Не могу понять, почему эти точки и запятые причиняли нам столько неприятностей, так как я прекрасно помню, что учитель очень хорошо объяснял нам правила их употребления.

– Пассажирский поезд, – говорил он, – должен пройти путь от Белграда до Ниша. Понятно? Когда он пройдет этот путь, то есть когда он прибудет в Ниш, он выполнит то, что было задумано, а именно: выехать из Белграда и прибыть в Ниш. А всякая законченная мысль есть предложение. Выполнил поезд то, что было задумано, остановился и дальше не идет, а это значит, что и в конце предложения следует сказать: «Остановись, хватит!» И вот это «остановись, хватит» обозначается точкой. Следовательно, в конце предложения нужно ставить точку. Ясно? Но расстояние от Белграда до Ниша поезд не может пройти без остановок. В одном месте нужно ждать встречного, в другом паровоз набирает воду, в третьем нужно остановиться, чтобы одни пассажиры могли сойти, а другие войти, и всякий раз поезд должен стоять, где долго, а где и совсем мало, так что человек едва успевает соскочить или вскочить на подножку вагона. И поэтому на железнодорожном пути много крупных и мелких станций, так называемых остановок. Каждая большая станция, где, скажем, разъезжаются поезда, где есть ресторан, в котором пассажир может подкрепиться, – это точка с запятой. А маленькие станции, где поезда стоят только одну минуту, – это запятые. Итак, каждое длинное предложение может быть составлено из ряда коротких предложений, каждое из которых отделяется от другого точкой с запятой, так же как внутри короткого предложения может быть одна или несколько запятых, чтобы можно было передохнуть.
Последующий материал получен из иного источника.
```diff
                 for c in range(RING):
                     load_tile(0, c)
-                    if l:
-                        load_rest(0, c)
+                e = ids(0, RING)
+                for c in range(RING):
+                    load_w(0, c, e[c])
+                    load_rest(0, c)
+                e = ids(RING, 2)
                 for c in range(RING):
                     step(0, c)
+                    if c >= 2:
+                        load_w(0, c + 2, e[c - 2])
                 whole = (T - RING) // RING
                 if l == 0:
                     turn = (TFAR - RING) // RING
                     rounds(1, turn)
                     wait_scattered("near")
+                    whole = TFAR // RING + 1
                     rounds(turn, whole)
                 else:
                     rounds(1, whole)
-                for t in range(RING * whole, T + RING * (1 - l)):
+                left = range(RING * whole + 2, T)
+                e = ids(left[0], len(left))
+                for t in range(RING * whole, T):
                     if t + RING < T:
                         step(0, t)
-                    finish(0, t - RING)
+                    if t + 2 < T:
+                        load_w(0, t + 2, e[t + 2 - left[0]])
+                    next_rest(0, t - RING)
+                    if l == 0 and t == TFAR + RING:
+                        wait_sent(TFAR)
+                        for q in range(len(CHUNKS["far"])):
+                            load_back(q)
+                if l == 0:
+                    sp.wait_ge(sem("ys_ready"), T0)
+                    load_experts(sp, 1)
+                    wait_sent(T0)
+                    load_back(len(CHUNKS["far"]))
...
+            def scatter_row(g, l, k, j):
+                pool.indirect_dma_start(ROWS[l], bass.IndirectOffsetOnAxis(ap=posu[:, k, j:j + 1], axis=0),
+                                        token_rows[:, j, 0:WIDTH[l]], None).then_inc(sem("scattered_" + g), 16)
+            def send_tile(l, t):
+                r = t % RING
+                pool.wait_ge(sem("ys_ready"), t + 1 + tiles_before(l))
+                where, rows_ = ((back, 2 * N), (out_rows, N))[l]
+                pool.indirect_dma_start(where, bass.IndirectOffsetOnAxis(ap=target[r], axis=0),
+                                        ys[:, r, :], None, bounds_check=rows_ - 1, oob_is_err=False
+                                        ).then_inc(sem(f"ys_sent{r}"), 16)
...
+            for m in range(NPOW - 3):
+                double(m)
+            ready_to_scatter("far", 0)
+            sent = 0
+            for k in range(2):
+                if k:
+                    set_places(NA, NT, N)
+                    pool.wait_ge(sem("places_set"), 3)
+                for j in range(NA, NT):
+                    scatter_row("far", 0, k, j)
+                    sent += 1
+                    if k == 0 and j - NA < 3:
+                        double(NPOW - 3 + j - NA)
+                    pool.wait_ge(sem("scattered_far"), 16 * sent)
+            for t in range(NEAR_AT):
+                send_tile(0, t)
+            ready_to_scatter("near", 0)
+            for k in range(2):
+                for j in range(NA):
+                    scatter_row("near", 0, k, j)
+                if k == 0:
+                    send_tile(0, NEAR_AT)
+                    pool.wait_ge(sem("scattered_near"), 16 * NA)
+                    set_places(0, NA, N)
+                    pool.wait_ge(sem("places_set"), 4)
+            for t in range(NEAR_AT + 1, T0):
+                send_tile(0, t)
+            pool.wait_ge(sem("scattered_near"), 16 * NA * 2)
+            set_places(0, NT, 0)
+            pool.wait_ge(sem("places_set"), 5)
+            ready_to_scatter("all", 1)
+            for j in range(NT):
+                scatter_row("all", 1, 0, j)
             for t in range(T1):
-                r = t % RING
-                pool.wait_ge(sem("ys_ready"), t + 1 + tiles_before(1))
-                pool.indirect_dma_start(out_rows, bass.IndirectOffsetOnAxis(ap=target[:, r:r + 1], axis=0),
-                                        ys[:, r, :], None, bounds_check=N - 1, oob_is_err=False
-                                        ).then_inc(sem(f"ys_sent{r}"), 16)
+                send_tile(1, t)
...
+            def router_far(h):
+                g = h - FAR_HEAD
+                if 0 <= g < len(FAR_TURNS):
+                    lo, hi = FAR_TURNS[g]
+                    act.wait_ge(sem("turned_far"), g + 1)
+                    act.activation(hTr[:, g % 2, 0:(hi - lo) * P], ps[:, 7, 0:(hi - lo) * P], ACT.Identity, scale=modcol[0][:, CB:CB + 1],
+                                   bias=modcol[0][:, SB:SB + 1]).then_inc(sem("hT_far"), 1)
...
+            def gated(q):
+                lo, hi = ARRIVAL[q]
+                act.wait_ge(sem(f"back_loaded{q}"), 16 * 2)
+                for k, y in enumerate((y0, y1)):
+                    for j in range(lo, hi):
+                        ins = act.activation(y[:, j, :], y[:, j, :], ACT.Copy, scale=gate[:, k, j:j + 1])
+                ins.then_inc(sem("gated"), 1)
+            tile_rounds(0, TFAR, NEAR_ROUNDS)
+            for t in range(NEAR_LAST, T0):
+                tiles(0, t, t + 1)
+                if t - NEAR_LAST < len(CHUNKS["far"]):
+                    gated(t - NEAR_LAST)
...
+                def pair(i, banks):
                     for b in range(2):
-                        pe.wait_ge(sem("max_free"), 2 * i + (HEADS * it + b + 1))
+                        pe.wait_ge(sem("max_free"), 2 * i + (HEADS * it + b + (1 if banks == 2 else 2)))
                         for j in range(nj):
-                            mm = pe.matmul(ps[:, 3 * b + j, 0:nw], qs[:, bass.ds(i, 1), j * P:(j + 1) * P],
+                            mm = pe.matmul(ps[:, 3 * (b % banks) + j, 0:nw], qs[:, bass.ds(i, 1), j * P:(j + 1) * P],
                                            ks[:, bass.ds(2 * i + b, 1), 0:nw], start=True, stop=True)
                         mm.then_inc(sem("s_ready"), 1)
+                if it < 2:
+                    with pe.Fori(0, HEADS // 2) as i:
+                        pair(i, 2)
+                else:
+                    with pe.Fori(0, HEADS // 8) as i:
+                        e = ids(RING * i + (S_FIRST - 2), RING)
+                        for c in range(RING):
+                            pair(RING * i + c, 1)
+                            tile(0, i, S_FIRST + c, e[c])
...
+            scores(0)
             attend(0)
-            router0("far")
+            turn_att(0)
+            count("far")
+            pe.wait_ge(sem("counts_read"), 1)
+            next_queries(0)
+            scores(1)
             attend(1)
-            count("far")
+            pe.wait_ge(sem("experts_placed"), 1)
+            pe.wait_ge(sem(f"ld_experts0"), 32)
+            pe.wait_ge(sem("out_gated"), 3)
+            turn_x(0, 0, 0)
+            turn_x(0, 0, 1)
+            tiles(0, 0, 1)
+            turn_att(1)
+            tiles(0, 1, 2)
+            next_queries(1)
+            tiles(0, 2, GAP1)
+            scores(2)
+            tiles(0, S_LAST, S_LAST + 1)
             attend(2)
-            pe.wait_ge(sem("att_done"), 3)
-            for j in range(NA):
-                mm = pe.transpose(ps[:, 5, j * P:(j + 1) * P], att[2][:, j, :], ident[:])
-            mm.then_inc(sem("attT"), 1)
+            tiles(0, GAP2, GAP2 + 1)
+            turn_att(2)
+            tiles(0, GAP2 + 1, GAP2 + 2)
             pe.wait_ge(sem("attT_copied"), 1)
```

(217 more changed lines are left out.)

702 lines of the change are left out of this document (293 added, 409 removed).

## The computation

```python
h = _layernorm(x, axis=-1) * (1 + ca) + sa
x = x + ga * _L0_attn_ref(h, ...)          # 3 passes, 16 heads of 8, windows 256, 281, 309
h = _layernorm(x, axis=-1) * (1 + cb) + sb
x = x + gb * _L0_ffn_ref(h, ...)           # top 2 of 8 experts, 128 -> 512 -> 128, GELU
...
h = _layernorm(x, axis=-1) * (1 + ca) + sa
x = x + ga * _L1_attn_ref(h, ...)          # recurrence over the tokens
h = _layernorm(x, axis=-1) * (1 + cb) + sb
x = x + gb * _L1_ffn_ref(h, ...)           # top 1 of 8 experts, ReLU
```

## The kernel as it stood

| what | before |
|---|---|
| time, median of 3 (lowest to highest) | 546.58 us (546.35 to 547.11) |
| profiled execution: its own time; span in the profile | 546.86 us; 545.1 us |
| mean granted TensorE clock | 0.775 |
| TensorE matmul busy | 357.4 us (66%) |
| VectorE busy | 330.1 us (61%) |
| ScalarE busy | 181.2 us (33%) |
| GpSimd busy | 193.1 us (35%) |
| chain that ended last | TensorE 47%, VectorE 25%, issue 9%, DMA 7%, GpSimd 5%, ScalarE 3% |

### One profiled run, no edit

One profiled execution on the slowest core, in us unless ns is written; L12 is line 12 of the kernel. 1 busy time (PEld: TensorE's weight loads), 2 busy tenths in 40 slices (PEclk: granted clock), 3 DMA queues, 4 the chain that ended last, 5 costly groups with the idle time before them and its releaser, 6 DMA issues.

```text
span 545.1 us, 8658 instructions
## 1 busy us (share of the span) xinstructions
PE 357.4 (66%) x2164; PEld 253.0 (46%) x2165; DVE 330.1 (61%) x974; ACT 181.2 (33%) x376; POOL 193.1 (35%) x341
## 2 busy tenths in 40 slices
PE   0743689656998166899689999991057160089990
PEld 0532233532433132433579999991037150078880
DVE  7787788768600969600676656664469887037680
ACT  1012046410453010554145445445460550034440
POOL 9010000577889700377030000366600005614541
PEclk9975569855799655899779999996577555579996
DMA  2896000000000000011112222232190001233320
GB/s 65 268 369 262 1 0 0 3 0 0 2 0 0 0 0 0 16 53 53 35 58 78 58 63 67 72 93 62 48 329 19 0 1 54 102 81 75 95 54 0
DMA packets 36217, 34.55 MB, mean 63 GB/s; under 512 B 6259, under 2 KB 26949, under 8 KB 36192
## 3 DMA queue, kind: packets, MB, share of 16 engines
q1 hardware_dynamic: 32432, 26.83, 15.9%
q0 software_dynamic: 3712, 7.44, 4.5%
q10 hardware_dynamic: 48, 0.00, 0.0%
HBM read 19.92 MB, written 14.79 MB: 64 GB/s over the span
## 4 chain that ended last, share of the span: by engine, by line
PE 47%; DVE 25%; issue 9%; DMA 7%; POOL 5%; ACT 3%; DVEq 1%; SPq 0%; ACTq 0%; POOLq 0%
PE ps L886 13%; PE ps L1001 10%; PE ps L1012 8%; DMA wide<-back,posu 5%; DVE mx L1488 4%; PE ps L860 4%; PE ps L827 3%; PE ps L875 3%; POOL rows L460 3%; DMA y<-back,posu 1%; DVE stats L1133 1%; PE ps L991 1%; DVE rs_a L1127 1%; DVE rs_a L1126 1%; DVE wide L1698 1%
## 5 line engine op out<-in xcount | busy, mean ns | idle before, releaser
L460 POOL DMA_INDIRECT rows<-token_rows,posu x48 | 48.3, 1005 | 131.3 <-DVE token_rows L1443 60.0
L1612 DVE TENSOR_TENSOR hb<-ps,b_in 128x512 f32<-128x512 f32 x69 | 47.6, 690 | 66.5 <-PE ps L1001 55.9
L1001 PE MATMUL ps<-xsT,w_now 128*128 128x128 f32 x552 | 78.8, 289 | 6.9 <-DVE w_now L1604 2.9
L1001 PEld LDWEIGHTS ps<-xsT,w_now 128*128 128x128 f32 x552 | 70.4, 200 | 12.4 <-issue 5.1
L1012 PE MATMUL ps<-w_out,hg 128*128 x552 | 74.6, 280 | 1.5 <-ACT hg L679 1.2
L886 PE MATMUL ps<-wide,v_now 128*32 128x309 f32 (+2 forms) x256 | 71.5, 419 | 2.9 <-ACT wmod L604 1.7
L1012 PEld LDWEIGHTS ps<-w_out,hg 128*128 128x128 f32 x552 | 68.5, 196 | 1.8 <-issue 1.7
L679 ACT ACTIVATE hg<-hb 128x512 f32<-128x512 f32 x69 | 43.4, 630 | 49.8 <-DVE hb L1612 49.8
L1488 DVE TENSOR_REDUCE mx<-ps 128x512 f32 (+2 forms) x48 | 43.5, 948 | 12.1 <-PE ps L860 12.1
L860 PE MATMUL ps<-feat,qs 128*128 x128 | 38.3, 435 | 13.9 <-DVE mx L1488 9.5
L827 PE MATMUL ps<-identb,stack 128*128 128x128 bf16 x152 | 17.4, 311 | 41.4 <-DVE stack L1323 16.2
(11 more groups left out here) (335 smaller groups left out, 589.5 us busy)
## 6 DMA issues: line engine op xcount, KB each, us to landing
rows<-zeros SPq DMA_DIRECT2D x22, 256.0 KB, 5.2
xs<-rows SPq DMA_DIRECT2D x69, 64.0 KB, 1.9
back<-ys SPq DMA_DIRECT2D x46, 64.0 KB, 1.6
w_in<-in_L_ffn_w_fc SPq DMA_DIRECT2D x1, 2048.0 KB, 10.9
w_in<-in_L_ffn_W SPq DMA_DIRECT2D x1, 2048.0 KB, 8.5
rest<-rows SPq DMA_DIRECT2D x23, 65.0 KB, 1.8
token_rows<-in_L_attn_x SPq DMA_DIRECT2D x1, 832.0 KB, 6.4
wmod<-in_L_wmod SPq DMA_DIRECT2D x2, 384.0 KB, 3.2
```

Теперь вам все ясно?

Разумеется, мы сказали, что нам все ясно, хотя, по всей вероятности, мы ничего не поняли, ибо после объяснений учителя вели между собой такие разговоры:

– А ведь, наверное, точка в Нише должна быть больше, чем в Младеновце или Чуприи? – спрашивал Живко Янич.

– А там, где точка с запятой, успеешь поесть суп, говядину и жаркое, или времени хватит только чтоб съесть крендель? – размышлял Стева Радойчич.

– Ну хорошо, допустим, там, где поезда разъезжаются, там – точка с запятой, но ведь если у каждого поезда есть своя точка с запятой и если встречаются два поезда, то, значит, встретятся две точки и две запятые! – рассуждал Йовица Станкович.

Употребление вопросительного и восклицательного знаков учитель объяснил еще проще, но позднее на собственном жизненном опыте мы убедились, что его объяснение было неточным. По словам учителя, знак вопроса, например, можно ставить только в конце вопросительного предложения, тогда как в жизни под вопрос ставится все, что угодно: почет, любовь, патриотизм, знатность, добродетель, верность, дружба и так далее, независимо от того, стоят ли эти слова в середине или в конце предложения. Вообще в жизни знак вопроса можно ставить везде и, уверяю вас, он всегда будет на месте. Начиная с рождения и кончая смертью, всякое явление в жизни человека можно поставить под вопрос. Что же касается восклицательного знака, то он чаще всего употребляется в лозунгах, на партийных собраниях и при объяснениях в любви, поэтому значение его мы поняли очень быстро.